Sunday, 4 October 2009

CBT Formulation (case conceptualisation)

CBT formulation (or case conceptualiation) is the keystone of CBT. It is the blueprint to help you and the client figure out what is going on.
Many versions of CBT formulation have been advocated, including the following (overlapping) elements
  • Getting a list of problems, issues and goals
  • Diagnosis
  • Key core beliefs (global statements about self, world and future)
  • Key dysfunctional assumptions (life rules, shoulds, musts)
  • Vicious cycles and maintaining factors (things that keep the problem going, safety behaviours, compensatory strategies)
  • Triggers (things that set the problem off now)
  • Modifiers (things that make it better or worse)
  • Vulnerability factors (childhood experiences, genetic factors)
  • Critical Incidents (what started the big problem recently)
  • Treatment Plan
  • Alternative core beliefs, assumptions and policies
  • Typical cycle of event, thought, mood, physiology and behaviour
Formulations are often done in diagram form, preferably in collaboration with the client.

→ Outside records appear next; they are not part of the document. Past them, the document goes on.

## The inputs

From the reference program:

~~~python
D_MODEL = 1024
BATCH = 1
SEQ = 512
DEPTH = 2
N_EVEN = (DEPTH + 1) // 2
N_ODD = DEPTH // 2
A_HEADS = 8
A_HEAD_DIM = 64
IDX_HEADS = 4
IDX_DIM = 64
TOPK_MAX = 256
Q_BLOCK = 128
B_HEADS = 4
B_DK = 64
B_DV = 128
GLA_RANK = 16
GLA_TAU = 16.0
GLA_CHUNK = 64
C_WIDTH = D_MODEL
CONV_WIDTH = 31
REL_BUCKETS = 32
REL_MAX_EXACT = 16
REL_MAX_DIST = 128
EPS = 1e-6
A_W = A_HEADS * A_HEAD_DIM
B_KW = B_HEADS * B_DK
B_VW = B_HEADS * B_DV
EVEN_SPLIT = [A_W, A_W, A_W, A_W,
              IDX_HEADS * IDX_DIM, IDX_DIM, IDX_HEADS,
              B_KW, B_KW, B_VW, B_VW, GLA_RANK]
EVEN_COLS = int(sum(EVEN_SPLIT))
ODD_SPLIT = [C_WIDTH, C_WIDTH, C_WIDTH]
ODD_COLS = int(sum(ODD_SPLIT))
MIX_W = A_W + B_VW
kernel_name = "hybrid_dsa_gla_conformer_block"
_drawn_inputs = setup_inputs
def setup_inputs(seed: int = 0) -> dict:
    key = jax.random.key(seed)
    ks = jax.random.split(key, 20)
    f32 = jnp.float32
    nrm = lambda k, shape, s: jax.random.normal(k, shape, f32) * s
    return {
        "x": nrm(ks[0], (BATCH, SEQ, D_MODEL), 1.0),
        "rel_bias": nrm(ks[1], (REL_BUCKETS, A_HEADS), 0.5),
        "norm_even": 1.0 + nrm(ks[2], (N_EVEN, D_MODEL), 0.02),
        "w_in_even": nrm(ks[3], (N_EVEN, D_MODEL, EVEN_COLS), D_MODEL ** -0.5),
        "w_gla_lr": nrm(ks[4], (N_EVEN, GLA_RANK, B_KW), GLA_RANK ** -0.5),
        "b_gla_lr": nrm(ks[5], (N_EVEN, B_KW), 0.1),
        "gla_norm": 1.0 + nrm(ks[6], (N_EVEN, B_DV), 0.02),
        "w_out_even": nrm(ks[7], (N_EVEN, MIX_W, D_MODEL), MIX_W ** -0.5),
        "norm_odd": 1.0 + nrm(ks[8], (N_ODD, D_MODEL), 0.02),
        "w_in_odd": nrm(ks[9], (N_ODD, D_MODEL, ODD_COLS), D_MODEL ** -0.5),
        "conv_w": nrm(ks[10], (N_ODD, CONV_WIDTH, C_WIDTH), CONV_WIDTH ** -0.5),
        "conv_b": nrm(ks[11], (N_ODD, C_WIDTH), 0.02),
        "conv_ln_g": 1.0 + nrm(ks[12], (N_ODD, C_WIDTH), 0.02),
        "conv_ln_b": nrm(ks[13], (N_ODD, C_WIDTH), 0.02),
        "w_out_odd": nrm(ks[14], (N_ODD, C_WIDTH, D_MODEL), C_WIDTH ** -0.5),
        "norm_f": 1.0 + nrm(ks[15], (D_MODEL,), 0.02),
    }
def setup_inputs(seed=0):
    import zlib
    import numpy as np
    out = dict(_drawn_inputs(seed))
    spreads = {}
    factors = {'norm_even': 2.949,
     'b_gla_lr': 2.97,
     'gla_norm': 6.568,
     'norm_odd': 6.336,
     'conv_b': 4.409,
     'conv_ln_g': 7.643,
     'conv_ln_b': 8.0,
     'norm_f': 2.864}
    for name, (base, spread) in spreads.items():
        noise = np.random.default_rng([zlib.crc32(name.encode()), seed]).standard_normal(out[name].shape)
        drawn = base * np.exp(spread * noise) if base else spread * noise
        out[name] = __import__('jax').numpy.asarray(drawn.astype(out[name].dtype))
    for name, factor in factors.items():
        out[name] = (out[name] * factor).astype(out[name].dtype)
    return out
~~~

Some free internet resources

Will Kuyken's Evidence-based case formulation chapter (pdf)

Workshop on CBT Formulation (pdf)

Eoin Stephen's paper on A Case Formulation Approach to CBT (pdf)

Chris Allen's  articles on case conceptualisation part 1 and part 2

Clients’ experience of case formulation in cognitive behaviour therapy for psychosis ,

Recommended Reading
Needleman, L. Cognitive Case Conceptualisatin: A Guidebook for Practitioners
Persons, J Cognitive Therapy in Practice: A case Formulation Approach
Beck, J Cognitive Therapy: Basics and Beyond
Kuyken, W, Padesky, C, Dudley, R Cognitive Case Conceptualisation
Padesky, C - Audio cd on case conceptualisation available from www.padesky.com

1 comment:

  1. There are two main components of Cognitive Behavioural Therapy, analysis and response training. During the analysis phase of this therapy, clinicians help patients discover some of the root causes of their drug use and addictions. Addicts learn to recognize the thoughts and feelings they experience when they crave drugs.